Al principio, no se rindió y
continuó saliendo e intentando establecer algún contacto con
alguien. Le daba igual que fuera un simple cruce de miradas o una
mirada fugaz de reojo. Necesitaba contacto humano para asegurarse de
que seguía existiendo, para demostrarse a sí misma que ahí fuera
también puede haber amor y cariño. Pero los días pasaban y siempre
terminaban con ella de pie en la acera mientras la gente iba de un
lado para otro a su alrededor. Sus suspiros se desvanecían en el
viento y sus lágrimas caían en charcos de lluvia que ni siquiera le
devolvían su propio reflejo.
Lys terminó recluyéndose en su
casa, acompañada de un amor marchito que fue convirtiéndola en una
presencia de la casa donde moraba. De vez en cuando, miraba por la
ventana y contemplaba el frío mundo exterior. Era solo un cristal,
pero parecía una barrera insalvable entre ella y la realidad. Dejaba
que el vaho de su respiración empañara el cristal y luego dibujaba
un interrogante sobre su fría superficie. Justo después, se
adentraba de vuelta en la oscuridad de su gran casa solitaria, para
continuar conviviendo con la soledad y el desasosiego.
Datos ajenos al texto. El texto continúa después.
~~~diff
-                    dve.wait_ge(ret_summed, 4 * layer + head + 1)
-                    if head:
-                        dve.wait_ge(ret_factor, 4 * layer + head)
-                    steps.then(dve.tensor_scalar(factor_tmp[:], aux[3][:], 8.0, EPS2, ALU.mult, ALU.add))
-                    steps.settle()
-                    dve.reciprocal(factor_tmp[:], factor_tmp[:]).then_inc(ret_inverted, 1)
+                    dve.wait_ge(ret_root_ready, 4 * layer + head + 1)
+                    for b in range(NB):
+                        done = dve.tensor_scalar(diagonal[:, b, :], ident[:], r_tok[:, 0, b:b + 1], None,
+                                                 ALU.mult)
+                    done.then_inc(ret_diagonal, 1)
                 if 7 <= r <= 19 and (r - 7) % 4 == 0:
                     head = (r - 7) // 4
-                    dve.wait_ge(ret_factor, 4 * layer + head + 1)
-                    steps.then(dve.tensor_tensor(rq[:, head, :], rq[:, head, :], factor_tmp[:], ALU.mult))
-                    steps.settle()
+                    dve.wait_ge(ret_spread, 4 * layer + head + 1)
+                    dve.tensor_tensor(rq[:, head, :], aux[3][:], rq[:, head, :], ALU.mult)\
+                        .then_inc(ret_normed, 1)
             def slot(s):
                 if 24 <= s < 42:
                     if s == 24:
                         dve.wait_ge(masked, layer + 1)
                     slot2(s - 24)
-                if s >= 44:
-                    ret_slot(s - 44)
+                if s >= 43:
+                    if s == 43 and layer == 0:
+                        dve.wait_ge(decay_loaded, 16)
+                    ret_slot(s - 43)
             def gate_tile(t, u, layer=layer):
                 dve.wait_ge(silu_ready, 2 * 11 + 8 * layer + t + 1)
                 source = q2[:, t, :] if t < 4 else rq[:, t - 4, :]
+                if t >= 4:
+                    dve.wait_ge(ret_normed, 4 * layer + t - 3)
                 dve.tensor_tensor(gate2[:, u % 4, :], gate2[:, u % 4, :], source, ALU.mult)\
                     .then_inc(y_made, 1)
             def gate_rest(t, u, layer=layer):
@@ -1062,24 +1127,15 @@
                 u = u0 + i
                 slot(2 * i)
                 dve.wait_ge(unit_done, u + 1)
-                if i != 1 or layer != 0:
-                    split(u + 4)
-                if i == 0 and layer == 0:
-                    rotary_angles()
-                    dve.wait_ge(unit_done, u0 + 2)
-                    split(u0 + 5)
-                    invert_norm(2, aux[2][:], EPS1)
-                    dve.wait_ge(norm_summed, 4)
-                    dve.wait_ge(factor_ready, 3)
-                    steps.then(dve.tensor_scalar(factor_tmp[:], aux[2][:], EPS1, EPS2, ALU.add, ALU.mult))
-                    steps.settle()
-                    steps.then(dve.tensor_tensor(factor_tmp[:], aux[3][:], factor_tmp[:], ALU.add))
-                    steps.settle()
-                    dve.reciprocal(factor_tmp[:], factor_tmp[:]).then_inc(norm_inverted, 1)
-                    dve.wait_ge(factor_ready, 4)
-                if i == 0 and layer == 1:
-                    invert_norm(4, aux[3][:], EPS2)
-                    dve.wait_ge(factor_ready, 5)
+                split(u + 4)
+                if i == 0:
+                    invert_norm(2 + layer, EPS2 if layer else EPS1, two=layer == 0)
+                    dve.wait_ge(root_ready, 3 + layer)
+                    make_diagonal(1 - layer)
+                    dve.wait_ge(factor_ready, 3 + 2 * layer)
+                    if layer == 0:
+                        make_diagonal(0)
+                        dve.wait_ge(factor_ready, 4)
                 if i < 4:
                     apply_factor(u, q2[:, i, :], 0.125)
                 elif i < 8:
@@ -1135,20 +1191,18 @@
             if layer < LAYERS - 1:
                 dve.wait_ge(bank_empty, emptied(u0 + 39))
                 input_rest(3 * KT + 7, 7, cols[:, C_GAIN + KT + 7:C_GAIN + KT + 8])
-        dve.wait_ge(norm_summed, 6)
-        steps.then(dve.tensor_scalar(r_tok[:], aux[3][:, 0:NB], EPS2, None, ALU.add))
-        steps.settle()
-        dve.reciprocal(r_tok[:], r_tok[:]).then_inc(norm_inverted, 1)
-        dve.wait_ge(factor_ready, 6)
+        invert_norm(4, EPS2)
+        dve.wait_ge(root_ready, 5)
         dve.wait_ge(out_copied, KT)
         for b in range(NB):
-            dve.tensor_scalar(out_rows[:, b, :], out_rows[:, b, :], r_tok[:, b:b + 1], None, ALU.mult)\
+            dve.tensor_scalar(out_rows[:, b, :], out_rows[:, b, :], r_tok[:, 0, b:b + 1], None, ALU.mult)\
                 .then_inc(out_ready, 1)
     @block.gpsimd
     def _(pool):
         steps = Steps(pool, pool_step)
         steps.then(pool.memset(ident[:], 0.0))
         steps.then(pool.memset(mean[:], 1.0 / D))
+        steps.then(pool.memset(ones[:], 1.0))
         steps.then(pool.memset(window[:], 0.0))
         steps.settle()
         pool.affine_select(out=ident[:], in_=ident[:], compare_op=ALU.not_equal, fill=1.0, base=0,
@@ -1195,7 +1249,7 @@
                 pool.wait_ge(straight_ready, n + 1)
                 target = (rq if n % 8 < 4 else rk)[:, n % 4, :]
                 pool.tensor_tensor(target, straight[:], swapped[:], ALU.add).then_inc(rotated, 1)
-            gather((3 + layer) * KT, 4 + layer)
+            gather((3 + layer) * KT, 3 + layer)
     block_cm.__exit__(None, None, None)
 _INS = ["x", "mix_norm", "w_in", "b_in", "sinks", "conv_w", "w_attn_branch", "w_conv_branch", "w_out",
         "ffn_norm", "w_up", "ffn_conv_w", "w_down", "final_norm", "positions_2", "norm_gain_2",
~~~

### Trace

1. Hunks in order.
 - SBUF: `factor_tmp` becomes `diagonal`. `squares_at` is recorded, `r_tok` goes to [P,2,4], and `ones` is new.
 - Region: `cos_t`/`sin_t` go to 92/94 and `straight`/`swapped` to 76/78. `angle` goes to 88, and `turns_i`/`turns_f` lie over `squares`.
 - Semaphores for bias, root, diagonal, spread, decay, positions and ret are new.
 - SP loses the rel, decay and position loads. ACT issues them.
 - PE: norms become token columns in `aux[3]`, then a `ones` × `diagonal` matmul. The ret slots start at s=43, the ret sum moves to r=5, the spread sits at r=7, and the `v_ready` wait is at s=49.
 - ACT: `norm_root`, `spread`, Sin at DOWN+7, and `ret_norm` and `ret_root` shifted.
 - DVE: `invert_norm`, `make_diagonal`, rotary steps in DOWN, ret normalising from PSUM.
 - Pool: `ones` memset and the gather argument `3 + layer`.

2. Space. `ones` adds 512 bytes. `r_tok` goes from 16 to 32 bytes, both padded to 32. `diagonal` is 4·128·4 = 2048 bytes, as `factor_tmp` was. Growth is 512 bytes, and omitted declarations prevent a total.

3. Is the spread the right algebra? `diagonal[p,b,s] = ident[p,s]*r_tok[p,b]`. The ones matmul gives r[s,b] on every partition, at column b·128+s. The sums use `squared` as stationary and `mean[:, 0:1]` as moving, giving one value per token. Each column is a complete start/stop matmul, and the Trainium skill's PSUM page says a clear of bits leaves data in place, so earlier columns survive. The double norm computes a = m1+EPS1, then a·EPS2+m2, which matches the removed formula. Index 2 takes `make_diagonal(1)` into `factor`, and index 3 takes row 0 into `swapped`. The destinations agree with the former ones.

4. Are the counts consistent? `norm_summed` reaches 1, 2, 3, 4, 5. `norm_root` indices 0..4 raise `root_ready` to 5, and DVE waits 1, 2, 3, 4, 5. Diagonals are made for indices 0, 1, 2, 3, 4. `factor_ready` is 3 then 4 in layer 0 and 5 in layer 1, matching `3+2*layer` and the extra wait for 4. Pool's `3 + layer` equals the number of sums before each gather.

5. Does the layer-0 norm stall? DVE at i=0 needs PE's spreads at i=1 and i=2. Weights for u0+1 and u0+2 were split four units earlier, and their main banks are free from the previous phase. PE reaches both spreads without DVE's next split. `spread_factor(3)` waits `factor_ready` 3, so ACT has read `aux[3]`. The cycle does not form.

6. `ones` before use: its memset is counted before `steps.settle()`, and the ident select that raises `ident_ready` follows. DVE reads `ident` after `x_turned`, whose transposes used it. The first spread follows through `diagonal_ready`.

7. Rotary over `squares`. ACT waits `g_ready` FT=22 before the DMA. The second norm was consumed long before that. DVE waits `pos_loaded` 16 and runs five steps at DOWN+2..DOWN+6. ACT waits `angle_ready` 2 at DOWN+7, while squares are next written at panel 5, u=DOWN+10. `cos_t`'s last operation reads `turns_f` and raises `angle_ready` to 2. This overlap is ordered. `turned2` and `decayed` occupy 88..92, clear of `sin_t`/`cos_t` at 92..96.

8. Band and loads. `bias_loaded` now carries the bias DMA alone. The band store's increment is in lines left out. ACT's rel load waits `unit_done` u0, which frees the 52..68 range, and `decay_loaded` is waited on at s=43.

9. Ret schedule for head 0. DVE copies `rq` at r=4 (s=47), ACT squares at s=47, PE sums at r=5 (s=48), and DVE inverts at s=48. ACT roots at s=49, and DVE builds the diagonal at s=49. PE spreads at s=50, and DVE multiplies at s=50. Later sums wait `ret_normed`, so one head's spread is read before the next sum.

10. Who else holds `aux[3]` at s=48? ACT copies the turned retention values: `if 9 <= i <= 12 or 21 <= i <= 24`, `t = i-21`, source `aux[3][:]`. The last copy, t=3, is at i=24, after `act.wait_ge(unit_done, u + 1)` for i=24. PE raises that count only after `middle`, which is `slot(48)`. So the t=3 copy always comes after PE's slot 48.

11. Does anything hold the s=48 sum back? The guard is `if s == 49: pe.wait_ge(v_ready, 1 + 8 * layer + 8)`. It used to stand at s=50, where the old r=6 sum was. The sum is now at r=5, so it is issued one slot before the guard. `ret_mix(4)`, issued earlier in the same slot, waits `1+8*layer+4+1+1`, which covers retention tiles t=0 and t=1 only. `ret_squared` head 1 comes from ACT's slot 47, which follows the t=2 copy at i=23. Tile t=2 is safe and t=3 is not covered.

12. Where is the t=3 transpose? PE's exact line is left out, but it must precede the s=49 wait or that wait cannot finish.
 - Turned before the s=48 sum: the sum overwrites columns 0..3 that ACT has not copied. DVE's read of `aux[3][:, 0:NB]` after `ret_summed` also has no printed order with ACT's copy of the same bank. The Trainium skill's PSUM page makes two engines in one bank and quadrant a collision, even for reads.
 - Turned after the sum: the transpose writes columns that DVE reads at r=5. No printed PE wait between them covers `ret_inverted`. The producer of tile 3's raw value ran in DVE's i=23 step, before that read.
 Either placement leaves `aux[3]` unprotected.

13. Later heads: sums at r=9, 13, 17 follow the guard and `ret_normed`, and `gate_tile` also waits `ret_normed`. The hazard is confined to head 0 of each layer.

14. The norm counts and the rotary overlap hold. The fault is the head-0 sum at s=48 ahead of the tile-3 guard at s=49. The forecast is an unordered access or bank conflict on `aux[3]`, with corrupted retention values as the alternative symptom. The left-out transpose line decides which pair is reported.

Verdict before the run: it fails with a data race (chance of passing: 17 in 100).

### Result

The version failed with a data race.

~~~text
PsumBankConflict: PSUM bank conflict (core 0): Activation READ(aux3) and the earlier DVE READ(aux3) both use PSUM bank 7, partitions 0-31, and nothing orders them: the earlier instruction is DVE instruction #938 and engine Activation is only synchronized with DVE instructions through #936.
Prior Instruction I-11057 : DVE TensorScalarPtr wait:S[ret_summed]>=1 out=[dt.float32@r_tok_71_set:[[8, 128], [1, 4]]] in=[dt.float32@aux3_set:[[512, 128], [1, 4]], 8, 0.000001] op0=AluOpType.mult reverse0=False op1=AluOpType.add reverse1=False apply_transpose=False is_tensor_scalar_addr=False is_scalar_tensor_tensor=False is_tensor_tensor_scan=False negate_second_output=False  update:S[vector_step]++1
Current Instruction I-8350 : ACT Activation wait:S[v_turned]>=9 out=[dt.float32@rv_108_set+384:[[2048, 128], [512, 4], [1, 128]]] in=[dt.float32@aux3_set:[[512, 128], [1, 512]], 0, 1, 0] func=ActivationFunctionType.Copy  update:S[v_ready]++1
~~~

Aquella tarde, un chico volvía a
su casa después de hacer una pequeña compra en el supermercado.
Caminaba distraído, disfrutando de los colores anaranjados del
cielo. No pudo evitar fijarse cómo el sol se ocultaba detrás de la
hilera de casas, perfilando sus siluetas contra un horizonte de tonos
pastel. Se recreó en los detalles del instante y disfrutó de los
pequeños ingredientes que configuraban el momento presente: la luz
tenue, el aire suave, la calma relajante, las casas en silencio, e
incluso aquel interrogante que divisó en aquella ventana.